IMO 2015 Team Selection Tests

a) We rewrite the first part of the problem as following. Let the acute triangle $ABC$ inscribed in the circle $(O)$. $AD$ is the altitude and $H$ is orthocenter of the triangle $ABC$. $M$ is the midpoint of $BC$. The circle with the diameter $AH$ cuts $(O)$ again at $G$. $GD$ cuts $(O)$ again at $K$. The straight line passing through $K$ and perpendicular with $BC$ cuts $AM$ at $L$. Then, four points $B$, $C$, $L$, $H$ belong to the same circle.

Since $G$ lies on the circle with the diameter $AH$, $GH$ cuts $(O)$ again at $E$ and then $AE$ is the diameter of $(O)$. From that, the quadrilateral $HBEC$ is the parallelogram, and $HE$ goes through $M$. Let $N$ be the intersection of $AM$ and $(O)$. Since the quadrilaterals $AGDM$ and $AGKN$ are inscribed, we have $$\angle \text{GDM}=180^{\circ }-\angle \text{AGD}=\angle \text{GKN}.$$ This implies that $KN\parallel BC$, or the quadrilateral $BCNK$ is an isosceles trapezoid. We have $M$ is the midpoint of $BC$ so $MK=MN$. It is easy to see that the triangle $LKN$ is a right angle at $K$. We decide that $M$ is the midpoint of $LN$ or $L$ is the reflection of $K$ through $BC$. Note that the reflection of $H$ through $BC$ belongs to $(O)$ then $H$, $L$, $B$, $C$ all belong to reflection circle of $(O)$ through $BC$. The first part of the problem follows.

b) For solution of the second part, we rewrite the statement as following. Let the triangle $ABC$ be inscribed in the circle $(O)$, and $H$ be the orthocenter of $ABC$. The circle with diameter $AH$ cuts $(O)$ again at $G$. A circle touches $AG$ at $A$ cuts $CA$ and $AB$ again at $E$ and $F$, respectively. Then, $AO$ bisects the segment $EF$.

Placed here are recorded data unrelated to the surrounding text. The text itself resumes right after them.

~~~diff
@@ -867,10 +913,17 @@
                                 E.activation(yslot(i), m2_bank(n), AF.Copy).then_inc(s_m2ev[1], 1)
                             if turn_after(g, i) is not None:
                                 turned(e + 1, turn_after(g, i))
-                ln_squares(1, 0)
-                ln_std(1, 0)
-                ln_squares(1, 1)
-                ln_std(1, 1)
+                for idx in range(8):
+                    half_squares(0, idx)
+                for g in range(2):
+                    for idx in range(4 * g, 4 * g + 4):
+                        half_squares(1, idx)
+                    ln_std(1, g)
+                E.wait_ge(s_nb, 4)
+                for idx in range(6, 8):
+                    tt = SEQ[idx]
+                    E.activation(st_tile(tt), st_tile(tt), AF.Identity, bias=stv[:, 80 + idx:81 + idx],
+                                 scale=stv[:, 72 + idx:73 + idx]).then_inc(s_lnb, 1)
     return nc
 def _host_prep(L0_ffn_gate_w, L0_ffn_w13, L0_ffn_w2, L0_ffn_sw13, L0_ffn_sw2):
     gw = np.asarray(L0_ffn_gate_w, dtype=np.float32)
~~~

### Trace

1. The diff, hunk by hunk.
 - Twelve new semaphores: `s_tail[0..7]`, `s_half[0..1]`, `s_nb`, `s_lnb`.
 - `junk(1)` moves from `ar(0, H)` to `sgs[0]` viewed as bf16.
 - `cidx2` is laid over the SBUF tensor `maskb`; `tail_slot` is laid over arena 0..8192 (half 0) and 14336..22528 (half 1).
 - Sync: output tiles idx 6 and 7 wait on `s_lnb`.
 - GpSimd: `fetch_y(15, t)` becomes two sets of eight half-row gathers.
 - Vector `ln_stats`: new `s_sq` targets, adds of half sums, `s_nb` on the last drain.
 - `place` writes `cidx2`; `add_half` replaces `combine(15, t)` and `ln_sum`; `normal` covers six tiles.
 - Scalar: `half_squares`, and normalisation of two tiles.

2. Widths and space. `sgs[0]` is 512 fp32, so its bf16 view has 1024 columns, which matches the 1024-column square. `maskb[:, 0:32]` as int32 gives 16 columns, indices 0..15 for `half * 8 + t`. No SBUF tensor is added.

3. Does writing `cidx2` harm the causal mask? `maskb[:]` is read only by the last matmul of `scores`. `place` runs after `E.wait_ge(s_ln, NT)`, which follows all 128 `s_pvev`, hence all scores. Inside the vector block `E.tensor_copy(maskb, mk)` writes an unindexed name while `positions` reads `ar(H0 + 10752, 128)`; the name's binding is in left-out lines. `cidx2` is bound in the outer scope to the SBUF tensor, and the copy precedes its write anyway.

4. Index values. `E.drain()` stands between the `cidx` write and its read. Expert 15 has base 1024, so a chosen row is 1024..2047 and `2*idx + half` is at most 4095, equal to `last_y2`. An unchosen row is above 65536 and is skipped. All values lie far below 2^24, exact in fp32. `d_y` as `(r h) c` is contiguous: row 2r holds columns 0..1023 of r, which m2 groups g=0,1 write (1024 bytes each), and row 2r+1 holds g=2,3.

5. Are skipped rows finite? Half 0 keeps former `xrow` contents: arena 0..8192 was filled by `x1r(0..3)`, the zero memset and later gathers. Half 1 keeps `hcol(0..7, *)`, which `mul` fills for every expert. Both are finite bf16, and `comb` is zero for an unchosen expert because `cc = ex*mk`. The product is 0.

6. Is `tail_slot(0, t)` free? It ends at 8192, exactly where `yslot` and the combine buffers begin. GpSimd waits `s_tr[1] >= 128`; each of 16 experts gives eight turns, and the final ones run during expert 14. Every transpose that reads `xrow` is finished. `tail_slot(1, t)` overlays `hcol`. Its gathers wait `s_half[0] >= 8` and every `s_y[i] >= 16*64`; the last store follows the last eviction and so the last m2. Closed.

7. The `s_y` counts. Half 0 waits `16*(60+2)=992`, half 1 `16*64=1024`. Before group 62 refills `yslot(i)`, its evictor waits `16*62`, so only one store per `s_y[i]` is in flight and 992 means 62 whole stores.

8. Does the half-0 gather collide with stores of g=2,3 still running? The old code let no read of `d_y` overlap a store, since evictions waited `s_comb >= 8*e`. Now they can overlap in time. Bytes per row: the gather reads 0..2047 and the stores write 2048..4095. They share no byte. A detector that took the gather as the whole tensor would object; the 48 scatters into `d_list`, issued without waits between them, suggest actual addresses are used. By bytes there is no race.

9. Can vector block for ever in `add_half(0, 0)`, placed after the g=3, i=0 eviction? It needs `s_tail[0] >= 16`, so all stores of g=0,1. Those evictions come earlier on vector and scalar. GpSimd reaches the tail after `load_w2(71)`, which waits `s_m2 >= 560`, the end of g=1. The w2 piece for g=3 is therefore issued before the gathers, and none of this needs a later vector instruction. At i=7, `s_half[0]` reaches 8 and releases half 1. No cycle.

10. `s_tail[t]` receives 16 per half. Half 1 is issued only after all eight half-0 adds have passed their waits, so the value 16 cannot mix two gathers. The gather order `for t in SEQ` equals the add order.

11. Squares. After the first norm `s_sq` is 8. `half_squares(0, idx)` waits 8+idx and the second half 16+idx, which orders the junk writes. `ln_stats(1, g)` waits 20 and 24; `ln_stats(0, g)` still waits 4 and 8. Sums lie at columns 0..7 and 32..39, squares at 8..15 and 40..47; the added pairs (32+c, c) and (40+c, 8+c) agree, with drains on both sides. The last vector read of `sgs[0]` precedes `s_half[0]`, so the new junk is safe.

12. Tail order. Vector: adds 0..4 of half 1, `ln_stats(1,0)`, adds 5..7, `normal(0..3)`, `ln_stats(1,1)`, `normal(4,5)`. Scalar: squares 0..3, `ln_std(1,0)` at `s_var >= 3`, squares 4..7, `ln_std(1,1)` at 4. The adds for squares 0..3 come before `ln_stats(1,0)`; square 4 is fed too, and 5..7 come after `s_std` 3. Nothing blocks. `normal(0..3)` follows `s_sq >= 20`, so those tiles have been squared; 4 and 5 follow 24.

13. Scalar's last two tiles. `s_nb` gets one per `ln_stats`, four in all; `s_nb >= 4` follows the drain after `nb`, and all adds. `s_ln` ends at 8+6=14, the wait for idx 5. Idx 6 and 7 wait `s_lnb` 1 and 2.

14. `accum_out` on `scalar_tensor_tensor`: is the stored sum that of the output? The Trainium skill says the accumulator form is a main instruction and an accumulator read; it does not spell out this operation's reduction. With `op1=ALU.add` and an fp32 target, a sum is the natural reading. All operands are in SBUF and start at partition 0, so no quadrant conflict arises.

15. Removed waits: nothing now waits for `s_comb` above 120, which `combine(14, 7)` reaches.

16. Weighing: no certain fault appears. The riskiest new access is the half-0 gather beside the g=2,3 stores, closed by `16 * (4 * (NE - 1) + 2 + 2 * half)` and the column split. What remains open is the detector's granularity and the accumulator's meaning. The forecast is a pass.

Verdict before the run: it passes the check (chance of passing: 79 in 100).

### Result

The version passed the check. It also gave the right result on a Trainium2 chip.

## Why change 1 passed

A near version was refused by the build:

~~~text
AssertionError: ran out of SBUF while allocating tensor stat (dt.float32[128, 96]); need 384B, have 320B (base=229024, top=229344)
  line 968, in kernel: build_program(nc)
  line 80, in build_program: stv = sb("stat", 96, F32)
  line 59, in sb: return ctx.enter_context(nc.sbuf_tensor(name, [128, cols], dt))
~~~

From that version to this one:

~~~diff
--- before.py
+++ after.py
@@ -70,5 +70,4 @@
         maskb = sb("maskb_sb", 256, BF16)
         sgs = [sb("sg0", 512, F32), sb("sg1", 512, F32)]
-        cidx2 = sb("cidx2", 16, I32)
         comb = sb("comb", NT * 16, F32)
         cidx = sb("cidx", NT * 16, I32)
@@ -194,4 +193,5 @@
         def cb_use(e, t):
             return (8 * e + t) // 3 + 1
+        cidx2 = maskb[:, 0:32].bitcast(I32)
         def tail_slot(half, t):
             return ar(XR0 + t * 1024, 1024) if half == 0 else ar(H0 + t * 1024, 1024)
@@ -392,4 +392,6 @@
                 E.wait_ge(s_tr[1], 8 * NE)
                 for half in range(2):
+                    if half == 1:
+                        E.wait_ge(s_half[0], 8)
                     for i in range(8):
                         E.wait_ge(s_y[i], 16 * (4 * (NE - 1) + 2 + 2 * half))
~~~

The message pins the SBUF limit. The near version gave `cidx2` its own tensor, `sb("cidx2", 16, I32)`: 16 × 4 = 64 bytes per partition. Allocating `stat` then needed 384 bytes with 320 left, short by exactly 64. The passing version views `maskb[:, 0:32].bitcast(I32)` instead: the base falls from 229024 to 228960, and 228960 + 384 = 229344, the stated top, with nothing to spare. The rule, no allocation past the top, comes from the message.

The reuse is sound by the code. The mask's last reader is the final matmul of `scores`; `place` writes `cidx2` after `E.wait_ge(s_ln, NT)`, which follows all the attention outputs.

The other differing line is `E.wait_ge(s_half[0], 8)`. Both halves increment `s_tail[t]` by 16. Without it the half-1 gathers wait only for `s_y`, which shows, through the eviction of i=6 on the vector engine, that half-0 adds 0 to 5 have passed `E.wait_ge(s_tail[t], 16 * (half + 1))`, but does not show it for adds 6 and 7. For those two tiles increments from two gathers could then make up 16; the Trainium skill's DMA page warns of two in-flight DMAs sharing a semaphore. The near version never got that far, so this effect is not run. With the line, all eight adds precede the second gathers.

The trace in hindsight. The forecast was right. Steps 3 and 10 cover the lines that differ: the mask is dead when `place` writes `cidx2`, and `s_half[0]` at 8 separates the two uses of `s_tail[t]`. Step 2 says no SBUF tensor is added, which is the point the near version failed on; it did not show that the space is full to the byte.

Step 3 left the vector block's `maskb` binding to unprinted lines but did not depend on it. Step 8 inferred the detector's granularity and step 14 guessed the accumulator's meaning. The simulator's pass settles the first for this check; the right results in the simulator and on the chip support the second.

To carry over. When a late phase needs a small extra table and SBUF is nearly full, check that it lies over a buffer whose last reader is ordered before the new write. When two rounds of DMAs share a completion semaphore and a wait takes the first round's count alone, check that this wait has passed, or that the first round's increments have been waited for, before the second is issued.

Let $D$ be the intersection of $GH$ and $(O)$ then $AD$ is the diameter of $(O)$. The quadrilateral $HBDC$ is the parallelogram so the line $HD$ goes through the midpoint $M$ of $BC$. Let $P$ be the intersection of $AD$ and the circumcircle of the triangle $AEF$. The line $AP$ cuts $EF$ at $N$. It is easy to see that $$\angle \text{FPN}=\angle \text{FAE}=\angle \text{GAB}=\angle \text{BDM}$$ and $$\angle \text{PFE}=\angle \text{PAE}=\angle \text{DBM}.$$ Therefore, the triangles $DBM$ and $PFM$ are similar. Analogously, the triangles $DCM$ and $PEN$ are similar. Because $M$ is the midpoint of $BC$, we have $N$ is the midpoint of $EF$. The second part of the problem follows.